Image — The Foreign, Commonwealth, and Development Office brass plaque sign outside the office building in Westminster, London, United Kingdom. Photo by Andrew Aitchison via Getty Images.

November’s G20 summit in Johannesburg is a time for the UK to make some important decisions. 

Britain will co-host an event in the margins of the summit, discussing replenishing finances for the Global Fund for Aids, TB and malaria. It will do so amid speculation that it may cut its own promised contribution to the fund. This is one of several areas where the UK’s decision to cut aid spending to 0.3 per cent of GNI is working its way through to choices about specific funds – in a year when aid spending across the Western world has also been dramatically cut. 

The UK is also set to host the 2027 G20 summit. It will need to start planning now how to host a constructive G20, when Western aid cuts will have started to bite, and following a US-hosted summit in 2026 – which may well be a difficult year for the grouping given the approach of the Trump administration to global cooperation in general. 

An interim step the UK could take now would be to move forward plans to host a global conference on the future of development in 2026 – an idea originally floated last spring. 

Convening the proposed summit on the future of development – and subsequently hosting the G20 – could be an opportunity for the UK to work with others to revive the parts of the multilateral system that are crucial – and reform the parts that are not. 

A UK-led effort…could focus on planning an active and pragmatic response…rather than being forced to react as cuts begin to hit and institutions become less effective. 

The UK is not alone among donors in cutting its aid spending recently. But it has signalled it will seek to preserve funding to key international organizations. That is in contrast to the administration of US President Donald Trump, which has both dramatically reduced funding – not just for aid, but for international organizations more broadly – and is taking an increasingly adversarial attitude to multilateral cooperation. (The US is conspicuously not taking part in the G20 meeting in Johannesburg).

A UK-led effort, involving fellow donors, new funders, and partners in the Global South, could focus on planning an active and pragmatic response to these shifts, rather than being forced to react as cuts begin to hit and institutions become less effective. 

It could be an opportunity to have frank conversations about the parts of the system that are fragmented and inefficient, and parts that are essential to global health, trade, and security. 

Chatham House’s paper, published today, outlines in more depth the potential security and geopolitical fallout from this year’s dramatic aid cuts, the US’s increasing rejection of multilateral cooperation, and ways the UK could respond.   

Global aid in retreat – and the security and geopolitical fallout

Major donors – including the UK, US, France, Germany and Sweden – have all cut their official development assistance (ODA) in the past year.
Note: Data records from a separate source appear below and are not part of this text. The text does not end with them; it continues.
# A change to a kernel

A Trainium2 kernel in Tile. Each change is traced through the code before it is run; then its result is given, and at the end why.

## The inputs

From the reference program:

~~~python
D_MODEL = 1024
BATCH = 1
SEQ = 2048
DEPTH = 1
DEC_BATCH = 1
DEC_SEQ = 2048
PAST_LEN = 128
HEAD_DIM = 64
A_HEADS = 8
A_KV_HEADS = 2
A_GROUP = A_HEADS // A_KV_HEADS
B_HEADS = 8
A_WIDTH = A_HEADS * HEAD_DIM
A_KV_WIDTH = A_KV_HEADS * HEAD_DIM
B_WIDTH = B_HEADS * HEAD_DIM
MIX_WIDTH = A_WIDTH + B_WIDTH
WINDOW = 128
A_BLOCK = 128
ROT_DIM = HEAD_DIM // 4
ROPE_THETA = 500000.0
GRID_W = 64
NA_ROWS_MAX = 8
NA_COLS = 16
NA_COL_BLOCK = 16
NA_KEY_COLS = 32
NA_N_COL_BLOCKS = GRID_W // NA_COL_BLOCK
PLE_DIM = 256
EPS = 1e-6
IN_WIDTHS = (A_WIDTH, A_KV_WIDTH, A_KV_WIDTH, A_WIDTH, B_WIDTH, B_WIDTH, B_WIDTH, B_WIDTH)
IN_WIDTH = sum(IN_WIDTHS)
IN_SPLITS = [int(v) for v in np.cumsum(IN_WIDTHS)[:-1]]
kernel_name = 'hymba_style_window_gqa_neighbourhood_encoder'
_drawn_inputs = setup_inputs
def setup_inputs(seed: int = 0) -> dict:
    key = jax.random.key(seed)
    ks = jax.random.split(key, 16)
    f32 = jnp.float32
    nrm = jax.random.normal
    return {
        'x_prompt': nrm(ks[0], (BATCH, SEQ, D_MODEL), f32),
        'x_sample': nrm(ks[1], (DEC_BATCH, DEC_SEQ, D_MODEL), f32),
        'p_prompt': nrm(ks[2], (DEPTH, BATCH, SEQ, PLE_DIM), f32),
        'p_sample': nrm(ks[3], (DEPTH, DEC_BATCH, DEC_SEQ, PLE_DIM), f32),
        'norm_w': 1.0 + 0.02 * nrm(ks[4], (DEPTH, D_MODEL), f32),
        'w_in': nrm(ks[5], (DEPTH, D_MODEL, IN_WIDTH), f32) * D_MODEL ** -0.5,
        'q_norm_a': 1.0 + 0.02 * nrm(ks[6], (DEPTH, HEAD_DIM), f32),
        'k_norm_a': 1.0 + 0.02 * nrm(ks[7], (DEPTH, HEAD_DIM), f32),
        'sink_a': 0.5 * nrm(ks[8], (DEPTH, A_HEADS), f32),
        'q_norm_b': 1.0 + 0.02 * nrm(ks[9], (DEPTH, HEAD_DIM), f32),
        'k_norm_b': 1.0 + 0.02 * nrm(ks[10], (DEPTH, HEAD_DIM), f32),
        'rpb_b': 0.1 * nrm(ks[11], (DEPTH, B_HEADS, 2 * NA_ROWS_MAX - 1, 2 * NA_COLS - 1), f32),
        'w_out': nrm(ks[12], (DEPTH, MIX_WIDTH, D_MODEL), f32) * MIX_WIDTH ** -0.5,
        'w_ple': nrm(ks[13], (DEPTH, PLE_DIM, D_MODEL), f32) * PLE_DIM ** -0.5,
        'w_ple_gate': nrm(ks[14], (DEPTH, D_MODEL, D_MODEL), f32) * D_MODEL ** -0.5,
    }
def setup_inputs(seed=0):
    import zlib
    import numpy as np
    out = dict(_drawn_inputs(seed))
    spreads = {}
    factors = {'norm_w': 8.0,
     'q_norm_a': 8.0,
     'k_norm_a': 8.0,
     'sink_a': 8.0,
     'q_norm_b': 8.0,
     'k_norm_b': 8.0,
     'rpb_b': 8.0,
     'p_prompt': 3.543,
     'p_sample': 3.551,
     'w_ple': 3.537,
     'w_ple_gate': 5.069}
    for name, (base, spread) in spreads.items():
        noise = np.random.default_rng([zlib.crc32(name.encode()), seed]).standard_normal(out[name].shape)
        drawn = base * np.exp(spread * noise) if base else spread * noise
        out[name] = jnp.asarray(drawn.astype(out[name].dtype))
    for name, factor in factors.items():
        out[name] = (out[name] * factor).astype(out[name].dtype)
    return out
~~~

The UK’s aid spending will fall from 0.5 per cent to 0.3 per cent of GNI by 2027 – its lowest share since 1999.

But most consequentially, the Trump administration has shuttered USAID and cancelled over 80 per cent of its aid contracts. Projections suggest that taken together, the 17 largest aid donors are expected to cut more than $60 billion in aid between 2023 and 2026.

While aid spending overall spiked in the early 2020s, much of this was either new or diverted spending for the Ukraine crisis. The cuts in the next few years will have major consequences. They are already causing disruption to the provision of basic health and emergency services, and the human fallout will continue to be significant.

This will have long-term implications for global collective security. Changing patterns of aid spending and weakened multilateral institutions will likely mean reduced international support and assistance for the grouping of roughly 35-40 countries consistently affected in recent decades by conflict and fragility. These states have remained persistently mired in conflict. Increasingly, they are where the most extreme poverty in the world is concentrated.

Reduced aid resources will make it harder to coordinate the kind of complex, dogged action required to prevent conflicts from erupting in the first place and to broker and safeguard peace. 

Reduced aid resources will make it harder to coordinate the kind of complex, dogged action required to prevent conflicts from erupting in the first place and to broker and safeguard peace. What aid spending remains may be diverted to immediate emergency response, or conversely, to investments in wealthier and more stable developing countries where impact can be more easily achieved and measured.

That will increase the likelihood that long running regional conflicts grow and intensify, spilling over into refugee crises, disrupting supply chains and trade, and providing fertile ground for organized crime and extremist movements.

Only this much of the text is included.